И все же, несмотря на все трудности, Прогрессивный блок просуществовал до февраля 1917 г. Очевидно, каждодневная законотворческая работа в 1915–1916 гг. не стояла на первом месте для депутатов Думы, а правительственная политика этого времени оставалась постоянным раздражителем. Блок рассчитывал на победу над Советом министров. При этом даже составить список членов будущего правительства для него было непростой задачей. Таким образом, относительное единство блока в преддверии грядущей революции лишь оттеняло тот факт, что думская оппозиция к этому времени не приблизилась к решению вопроса о власти.
3. Парламентский штурм
Не будучи слишком удачливыми в деле законотворчества, в Прогрессивном блоке все чаще задумывались о тактике думского «натиска», который был приурочен к открытию сессии 1 ноября 1916 г. Целью «парламентского штурма» было формирование правительства «общественного доверия». В конце октября 1916 г. М.В. Родзянко посетил Б.В. Штюрмера, которому заметил: «Имейте в виду: Дума не будет с Вами работать»
. В скором времени председатель нижней палаты мог удостовериться, что и верховная власть отнюдь не призывала премьера к тесному сотрудничеству с депутатским корпусом. 1 ноября 1916 г. на имя Родзянко пришло письмо императора, которое было в действительности адресовано председателю Совета министров Б.В. Штюрмеру: «Поручаю объявить председателю Государственной думы, что он может иметь доклад только по делам Государственной думы и не иначе как во время занятий Государственной думы»
.
В это время в Прогрессивном блоке готовили текст декларации. «Надо называть вещи собственными именами», — доказывал П.Н. Милюков. Надо «идти на остановки и даже на белые полосы (в газетах. — К. С.)». Иными словами, надо было резко и определенно заявить свою позицию. Это и есть «парламентская борьба», к которой, по мнению Милюкова, депутаты «до сих пор никогда не прибегали»

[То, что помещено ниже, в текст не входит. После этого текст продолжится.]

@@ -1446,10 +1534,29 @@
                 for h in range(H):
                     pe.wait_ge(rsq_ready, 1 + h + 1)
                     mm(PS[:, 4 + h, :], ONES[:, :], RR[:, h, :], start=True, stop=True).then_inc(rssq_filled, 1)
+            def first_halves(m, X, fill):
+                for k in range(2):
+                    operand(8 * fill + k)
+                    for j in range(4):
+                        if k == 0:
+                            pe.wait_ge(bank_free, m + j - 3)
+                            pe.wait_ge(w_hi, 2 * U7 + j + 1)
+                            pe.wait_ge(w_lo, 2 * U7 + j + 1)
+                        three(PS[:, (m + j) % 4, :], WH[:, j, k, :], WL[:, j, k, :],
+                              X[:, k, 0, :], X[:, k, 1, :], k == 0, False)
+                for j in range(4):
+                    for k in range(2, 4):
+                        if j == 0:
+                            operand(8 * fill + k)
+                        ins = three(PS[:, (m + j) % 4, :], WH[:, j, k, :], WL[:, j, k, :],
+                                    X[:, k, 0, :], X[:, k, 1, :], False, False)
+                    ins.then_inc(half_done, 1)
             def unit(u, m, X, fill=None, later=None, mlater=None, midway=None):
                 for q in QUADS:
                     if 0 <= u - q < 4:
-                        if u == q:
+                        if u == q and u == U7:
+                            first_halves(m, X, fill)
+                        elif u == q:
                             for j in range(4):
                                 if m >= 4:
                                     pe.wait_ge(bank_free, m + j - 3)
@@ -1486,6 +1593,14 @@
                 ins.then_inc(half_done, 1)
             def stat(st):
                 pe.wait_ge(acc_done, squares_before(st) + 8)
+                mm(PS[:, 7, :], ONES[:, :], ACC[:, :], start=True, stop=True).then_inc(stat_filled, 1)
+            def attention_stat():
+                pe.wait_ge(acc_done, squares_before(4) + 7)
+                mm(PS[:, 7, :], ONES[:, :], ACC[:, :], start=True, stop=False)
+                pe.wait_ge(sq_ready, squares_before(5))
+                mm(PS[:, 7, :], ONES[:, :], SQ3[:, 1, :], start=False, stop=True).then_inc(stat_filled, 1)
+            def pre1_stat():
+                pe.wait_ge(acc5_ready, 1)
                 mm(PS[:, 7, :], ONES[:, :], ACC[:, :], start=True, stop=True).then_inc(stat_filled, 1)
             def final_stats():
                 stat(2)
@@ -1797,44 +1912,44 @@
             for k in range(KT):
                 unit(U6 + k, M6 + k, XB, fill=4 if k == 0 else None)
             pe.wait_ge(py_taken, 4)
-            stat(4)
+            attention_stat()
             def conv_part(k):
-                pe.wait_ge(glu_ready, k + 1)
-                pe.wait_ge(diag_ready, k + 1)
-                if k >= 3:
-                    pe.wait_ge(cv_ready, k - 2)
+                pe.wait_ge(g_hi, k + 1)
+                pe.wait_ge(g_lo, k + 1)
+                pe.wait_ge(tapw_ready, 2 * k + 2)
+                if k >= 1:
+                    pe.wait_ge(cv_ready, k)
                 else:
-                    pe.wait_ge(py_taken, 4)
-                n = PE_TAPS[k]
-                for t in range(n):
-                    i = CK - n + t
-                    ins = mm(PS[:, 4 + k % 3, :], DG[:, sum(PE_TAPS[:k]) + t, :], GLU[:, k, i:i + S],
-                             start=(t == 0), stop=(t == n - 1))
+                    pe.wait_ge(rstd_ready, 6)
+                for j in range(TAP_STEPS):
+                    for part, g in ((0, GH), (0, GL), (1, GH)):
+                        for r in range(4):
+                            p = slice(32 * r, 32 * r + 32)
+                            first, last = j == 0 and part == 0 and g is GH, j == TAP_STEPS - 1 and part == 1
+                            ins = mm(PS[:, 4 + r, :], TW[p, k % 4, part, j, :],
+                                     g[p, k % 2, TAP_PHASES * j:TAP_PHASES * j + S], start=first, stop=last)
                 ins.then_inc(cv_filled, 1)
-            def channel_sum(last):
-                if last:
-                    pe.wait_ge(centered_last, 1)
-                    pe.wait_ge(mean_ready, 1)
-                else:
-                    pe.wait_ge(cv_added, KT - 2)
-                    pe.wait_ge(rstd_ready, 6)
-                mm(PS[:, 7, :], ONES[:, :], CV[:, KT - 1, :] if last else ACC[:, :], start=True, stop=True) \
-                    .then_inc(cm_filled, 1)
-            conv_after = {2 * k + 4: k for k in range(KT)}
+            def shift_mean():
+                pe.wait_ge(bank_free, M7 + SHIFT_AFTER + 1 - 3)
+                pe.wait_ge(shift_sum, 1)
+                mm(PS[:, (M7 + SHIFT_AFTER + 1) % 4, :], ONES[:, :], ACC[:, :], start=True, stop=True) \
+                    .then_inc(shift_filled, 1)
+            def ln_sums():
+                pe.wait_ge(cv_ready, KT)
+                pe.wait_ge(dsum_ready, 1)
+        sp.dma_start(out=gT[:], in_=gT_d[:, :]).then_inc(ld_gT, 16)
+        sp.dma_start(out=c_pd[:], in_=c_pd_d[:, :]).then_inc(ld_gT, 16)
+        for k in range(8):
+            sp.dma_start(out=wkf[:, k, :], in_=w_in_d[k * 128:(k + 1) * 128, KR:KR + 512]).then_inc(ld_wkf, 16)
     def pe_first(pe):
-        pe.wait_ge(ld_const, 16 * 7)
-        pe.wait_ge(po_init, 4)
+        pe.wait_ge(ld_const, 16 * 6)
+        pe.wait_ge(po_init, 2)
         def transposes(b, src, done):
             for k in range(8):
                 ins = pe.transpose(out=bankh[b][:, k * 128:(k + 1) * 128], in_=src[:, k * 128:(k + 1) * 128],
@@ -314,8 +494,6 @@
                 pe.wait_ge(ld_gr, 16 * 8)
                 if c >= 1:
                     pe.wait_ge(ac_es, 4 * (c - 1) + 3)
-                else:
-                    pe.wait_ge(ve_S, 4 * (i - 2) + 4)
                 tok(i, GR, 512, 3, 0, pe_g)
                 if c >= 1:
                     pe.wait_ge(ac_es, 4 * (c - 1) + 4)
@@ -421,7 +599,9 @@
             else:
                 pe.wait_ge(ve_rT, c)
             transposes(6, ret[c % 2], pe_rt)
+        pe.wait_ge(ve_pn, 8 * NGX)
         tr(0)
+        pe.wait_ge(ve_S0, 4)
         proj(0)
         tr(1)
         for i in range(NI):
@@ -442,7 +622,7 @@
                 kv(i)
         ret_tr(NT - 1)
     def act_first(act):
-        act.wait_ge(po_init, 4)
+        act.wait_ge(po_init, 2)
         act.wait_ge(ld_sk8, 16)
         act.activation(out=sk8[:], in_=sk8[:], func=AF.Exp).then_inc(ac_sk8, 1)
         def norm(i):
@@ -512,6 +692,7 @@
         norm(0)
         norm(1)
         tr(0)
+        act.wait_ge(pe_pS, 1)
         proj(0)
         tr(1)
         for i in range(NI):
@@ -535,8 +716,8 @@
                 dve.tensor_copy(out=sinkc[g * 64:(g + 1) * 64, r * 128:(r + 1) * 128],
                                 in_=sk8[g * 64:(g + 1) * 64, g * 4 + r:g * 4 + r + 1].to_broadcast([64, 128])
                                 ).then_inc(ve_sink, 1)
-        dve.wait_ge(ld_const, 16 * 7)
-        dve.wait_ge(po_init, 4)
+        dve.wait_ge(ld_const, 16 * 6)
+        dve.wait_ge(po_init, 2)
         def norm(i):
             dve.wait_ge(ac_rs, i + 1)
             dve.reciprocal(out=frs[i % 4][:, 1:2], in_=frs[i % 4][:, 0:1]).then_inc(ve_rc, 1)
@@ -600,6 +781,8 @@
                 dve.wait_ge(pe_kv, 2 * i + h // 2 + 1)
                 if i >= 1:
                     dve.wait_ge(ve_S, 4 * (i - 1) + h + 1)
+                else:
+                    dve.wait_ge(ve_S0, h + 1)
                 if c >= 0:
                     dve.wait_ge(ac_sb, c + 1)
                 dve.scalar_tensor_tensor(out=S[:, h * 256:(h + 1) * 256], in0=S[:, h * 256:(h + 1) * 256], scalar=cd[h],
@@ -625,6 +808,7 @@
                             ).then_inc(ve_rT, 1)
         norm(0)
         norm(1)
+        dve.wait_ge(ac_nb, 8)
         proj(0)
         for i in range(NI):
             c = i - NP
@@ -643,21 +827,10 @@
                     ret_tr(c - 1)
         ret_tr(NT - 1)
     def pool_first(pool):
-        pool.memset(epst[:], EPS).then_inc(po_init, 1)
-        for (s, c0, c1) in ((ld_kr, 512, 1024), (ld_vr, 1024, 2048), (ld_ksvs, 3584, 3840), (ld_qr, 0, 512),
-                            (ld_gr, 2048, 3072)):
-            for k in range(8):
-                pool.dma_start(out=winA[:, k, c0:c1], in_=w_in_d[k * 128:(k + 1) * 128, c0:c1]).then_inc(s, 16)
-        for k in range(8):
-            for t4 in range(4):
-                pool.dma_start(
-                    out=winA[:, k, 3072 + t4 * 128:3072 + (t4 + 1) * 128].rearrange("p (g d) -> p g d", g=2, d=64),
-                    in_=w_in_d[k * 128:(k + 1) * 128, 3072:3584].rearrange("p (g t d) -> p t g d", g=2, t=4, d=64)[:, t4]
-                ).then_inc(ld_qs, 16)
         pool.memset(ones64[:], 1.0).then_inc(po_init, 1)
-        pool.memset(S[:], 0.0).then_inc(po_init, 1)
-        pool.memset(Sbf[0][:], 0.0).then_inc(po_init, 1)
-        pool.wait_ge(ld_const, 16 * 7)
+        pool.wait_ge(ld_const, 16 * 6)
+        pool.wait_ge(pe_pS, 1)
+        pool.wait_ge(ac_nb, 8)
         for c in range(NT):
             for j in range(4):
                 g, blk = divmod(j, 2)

. П.Н. Крупенский, исполняя свои привычные обязанности, поспешил сообщить о готовящемся проекте правительству.
1 ноября была произнесена известная речь П.Н. Милюкова, которая запомнилась по рефрену, повторявшемуся в ходе выступления: «Что это, глупость или измена?» На следующий день после речи лидера кадетов в газетах вместо стенограммы его выступления были белые листы. Речь переписывалась вручную. За ее экземпляр платили 25 руб. Только за возможность прочитать 10 руб.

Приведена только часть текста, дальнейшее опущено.